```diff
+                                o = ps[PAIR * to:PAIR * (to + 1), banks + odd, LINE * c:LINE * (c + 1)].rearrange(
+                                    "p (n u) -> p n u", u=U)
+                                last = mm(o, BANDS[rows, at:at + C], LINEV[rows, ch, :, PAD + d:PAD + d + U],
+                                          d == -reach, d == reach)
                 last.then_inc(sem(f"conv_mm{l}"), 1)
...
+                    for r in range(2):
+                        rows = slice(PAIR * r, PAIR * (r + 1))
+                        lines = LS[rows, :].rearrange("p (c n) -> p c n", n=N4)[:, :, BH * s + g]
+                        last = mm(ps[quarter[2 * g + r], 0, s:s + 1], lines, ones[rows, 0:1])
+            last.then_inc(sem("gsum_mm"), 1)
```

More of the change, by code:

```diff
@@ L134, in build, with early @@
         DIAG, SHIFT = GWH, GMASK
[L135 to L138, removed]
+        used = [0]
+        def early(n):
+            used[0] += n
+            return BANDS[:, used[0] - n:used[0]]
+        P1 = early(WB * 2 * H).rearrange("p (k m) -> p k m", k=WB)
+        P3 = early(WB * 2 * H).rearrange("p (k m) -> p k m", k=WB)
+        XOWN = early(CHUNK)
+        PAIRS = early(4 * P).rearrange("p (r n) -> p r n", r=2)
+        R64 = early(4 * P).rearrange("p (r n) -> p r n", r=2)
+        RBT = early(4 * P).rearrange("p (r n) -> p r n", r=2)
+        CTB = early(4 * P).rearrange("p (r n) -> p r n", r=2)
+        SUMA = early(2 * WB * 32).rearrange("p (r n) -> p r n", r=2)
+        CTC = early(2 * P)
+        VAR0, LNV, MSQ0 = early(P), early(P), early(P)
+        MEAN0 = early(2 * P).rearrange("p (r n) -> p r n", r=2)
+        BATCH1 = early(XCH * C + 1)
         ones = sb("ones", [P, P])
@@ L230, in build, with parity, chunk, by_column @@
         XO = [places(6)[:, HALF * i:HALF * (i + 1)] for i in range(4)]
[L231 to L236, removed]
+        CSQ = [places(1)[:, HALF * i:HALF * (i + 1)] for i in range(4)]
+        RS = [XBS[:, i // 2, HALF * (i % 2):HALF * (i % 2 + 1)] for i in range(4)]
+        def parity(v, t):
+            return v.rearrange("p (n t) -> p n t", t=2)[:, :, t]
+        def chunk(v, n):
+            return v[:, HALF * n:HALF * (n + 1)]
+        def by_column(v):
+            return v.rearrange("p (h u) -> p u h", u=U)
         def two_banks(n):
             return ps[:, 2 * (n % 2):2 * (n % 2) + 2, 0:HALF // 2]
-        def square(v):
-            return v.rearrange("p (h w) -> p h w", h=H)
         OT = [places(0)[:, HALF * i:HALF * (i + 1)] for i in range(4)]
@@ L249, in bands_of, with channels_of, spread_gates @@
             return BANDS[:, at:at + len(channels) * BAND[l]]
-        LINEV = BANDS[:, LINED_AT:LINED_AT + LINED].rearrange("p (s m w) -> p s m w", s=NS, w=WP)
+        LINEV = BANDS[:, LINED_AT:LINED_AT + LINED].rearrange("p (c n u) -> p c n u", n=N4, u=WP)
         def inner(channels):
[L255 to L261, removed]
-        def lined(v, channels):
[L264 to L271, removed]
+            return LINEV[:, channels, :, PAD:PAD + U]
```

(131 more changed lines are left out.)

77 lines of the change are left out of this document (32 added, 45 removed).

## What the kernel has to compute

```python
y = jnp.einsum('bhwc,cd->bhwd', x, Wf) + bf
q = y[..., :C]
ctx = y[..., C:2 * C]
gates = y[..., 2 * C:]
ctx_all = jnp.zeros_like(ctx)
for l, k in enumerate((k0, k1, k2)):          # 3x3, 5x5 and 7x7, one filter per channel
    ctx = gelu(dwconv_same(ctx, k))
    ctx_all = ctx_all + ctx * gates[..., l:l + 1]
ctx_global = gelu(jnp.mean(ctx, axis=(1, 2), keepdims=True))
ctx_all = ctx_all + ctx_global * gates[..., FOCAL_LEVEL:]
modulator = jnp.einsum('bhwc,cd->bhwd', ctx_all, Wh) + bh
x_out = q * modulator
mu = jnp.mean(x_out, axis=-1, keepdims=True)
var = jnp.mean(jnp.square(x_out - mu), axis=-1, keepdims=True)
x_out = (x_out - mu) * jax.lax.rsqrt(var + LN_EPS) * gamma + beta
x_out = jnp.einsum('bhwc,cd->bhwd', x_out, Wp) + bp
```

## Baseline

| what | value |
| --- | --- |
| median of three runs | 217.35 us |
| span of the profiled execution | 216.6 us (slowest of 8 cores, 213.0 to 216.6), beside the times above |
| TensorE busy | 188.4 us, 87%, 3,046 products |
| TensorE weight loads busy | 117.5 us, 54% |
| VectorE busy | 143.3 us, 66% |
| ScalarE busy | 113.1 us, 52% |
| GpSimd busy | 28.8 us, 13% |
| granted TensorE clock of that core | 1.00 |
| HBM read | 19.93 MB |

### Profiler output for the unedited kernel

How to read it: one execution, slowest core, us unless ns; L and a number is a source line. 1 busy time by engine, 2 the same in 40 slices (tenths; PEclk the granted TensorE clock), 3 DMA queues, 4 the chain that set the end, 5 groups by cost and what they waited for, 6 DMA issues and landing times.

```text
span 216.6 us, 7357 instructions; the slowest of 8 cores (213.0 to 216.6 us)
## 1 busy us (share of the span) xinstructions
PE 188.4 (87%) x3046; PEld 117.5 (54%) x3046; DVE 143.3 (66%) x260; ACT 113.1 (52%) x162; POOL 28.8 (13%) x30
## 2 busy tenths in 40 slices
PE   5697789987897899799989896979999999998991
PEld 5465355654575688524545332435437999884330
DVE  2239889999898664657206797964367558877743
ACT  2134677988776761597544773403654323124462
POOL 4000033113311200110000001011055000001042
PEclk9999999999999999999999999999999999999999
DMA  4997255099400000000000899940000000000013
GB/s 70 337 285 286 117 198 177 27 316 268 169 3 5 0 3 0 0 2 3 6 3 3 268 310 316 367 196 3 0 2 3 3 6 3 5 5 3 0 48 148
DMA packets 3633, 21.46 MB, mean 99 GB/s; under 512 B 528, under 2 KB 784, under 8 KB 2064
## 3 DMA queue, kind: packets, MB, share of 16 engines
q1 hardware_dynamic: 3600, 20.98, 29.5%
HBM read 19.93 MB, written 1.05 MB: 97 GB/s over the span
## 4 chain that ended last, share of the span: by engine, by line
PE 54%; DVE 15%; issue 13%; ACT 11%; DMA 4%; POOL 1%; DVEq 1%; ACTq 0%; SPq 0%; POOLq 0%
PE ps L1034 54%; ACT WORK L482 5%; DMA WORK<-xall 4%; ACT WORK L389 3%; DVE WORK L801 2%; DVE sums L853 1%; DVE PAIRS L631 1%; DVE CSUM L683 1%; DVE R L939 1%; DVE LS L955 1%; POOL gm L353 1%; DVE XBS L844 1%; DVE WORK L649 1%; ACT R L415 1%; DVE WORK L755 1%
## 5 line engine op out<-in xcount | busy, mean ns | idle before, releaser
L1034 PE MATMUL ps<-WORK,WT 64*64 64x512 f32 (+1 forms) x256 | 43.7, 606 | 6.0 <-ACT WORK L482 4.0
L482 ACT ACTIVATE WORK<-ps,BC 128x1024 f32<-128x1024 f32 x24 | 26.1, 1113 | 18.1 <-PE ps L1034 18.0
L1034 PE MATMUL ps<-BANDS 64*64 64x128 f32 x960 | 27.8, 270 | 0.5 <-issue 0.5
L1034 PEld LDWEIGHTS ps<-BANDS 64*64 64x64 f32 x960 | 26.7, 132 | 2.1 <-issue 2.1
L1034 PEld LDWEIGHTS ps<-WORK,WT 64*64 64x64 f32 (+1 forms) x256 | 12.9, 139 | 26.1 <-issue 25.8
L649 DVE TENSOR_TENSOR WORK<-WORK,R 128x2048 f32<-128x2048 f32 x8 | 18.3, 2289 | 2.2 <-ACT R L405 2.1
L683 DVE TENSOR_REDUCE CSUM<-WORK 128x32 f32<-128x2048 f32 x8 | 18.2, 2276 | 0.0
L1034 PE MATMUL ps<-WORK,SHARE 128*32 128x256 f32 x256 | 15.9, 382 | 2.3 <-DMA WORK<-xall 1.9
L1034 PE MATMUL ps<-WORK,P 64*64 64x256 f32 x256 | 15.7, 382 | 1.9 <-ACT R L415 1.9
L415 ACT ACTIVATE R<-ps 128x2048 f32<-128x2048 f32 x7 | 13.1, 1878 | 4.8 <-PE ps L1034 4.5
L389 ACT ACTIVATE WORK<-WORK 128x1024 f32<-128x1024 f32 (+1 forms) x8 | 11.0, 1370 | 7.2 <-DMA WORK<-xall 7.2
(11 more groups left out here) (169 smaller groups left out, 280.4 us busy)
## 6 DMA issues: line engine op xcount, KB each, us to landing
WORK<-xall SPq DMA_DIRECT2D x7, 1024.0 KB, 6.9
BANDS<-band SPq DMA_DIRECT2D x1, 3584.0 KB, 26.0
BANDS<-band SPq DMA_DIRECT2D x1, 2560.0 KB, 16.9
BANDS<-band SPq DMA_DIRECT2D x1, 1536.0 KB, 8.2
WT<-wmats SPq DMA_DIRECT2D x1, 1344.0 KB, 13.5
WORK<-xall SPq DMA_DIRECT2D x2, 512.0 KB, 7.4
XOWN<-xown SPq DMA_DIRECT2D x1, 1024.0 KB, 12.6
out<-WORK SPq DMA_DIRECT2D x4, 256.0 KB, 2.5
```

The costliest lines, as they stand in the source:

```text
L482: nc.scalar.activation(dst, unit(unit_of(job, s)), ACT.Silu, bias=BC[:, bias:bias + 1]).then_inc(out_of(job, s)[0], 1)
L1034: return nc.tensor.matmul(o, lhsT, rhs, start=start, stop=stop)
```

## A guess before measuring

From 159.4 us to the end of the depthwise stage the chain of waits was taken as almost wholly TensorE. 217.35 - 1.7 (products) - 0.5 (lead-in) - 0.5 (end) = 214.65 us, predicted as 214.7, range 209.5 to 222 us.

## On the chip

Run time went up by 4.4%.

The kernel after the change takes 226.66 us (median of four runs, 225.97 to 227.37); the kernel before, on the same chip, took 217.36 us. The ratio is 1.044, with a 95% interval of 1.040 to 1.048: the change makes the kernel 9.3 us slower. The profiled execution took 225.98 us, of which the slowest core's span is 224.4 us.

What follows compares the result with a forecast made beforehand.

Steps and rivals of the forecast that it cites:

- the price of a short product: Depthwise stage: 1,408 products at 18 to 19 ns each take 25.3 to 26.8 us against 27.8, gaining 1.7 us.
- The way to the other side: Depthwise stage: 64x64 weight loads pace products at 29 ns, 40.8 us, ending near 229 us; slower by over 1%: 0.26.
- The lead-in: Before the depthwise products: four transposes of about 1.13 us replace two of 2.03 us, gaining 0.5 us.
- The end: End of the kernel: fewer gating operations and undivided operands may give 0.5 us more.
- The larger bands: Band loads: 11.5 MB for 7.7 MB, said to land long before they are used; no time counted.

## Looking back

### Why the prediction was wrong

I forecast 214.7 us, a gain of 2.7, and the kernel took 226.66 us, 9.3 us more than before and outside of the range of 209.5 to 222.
= = = = =
[REQUIRED WORK]
Gather from the data above every line with the string "parity".

[RESPONSE BELOW]
@@ L230, in build, with parity, chunk, by_column @@
+        def parity(v, t):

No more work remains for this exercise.